New York City is clearly a place where, as Woodrow Phoenix would say, "if you want to get away with murder, buy a car." In Crash Course, his latest book of graphic journalism (it is an expansion of his 2009 book Rumble Strip), Phoenix recounts some harrowing stories of drivers killing people, in NYC and elsewhere. These include careless driving, the most common reason for traffic deaths, but also situations where cars were used as weapons of terror, and even instances when drivers were arrested or killed because of the color of their skin. So Crash Course is not just about inattentive drivers sideswiping bicyclists or turning right on red and hitting somebody crossing the street. It runs the gamut, mixing factual accounts with metaphors, ruminations, provocations, and personal stories, all aimed at enraging readers, most of which are not like me — they own cars. 

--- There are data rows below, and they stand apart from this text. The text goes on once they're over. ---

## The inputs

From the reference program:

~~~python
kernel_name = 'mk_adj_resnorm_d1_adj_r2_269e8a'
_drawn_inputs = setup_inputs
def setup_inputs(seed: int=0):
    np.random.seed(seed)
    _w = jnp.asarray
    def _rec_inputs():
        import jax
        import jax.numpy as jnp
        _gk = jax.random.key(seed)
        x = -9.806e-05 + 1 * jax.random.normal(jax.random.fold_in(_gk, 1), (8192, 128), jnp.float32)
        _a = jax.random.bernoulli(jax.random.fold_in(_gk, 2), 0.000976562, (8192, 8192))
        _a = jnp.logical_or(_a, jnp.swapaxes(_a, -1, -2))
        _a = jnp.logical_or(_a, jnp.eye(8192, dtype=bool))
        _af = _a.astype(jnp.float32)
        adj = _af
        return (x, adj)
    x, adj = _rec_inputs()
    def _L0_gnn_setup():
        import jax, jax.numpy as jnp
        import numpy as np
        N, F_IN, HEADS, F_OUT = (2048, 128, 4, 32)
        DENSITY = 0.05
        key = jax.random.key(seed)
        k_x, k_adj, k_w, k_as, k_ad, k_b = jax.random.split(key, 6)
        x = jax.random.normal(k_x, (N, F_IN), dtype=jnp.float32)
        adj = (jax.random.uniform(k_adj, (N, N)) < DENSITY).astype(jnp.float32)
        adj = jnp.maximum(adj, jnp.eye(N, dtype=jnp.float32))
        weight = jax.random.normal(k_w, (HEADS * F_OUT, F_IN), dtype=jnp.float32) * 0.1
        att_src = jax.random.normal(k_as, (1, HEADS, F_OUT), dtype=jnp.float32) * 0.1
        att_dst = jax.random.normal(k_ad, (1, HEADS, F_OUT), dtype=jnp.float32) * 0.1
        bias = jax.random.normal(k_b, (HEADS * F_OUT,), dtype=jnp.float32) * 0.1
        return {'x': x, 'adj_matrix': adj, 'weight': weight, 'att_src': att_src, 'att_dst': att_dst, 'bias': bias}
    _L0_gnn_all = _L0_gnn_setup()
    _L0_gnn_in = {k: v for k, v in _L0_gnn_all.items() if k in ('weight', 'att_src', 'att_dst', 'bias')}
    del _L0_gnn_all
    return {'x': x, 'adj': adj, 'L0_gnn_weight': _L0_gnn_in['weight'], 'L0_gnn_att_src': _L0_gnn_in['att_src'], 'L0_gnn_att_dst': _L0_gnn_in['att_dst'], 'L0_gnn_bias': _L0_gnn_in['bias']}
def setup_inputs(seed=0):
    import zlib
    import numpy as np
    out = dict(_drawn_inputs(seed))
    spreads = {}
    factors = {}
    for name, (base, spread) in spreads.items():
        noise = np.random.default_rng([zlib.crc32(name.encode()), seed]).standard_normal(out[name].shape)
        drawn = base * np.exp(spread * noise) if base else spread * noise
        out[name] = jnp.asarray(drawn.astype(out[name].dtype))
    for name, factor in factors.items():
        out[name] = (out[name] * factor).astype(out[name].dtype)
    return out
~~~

Pervading the book is the disconnect between automobiles, metal boxes that now weigh on average around two tons, and people, which are relatively soft and so much lighter. Phoenix calls them, respectively, "spam in a can" and "naked spam." The disconnect, combined with the space given over to the use of cars and the way traffic engineering prioritizes the movement of cars over anything else, results in cars killing so many people every year, every day, every moment. Yet, even though this book is about those people — both types of spam — there are neither cars nor people illustrated in the book, outside of the outlines of some human figures. This approach puts the focus on the ridiculous amounts of pavement devoted to the conveyance and storage of cars. In Phoenix's hands these urban voids — streets, highways, parking lots — empty of even parked cars, become spaces of potential: of death and disaster. More optimistically, in light of the pause caused by the coronavirus pandemic, I like to see them as spaces of promise, of priorities shifting from cars to people, from speed to safety, and from flow to slow.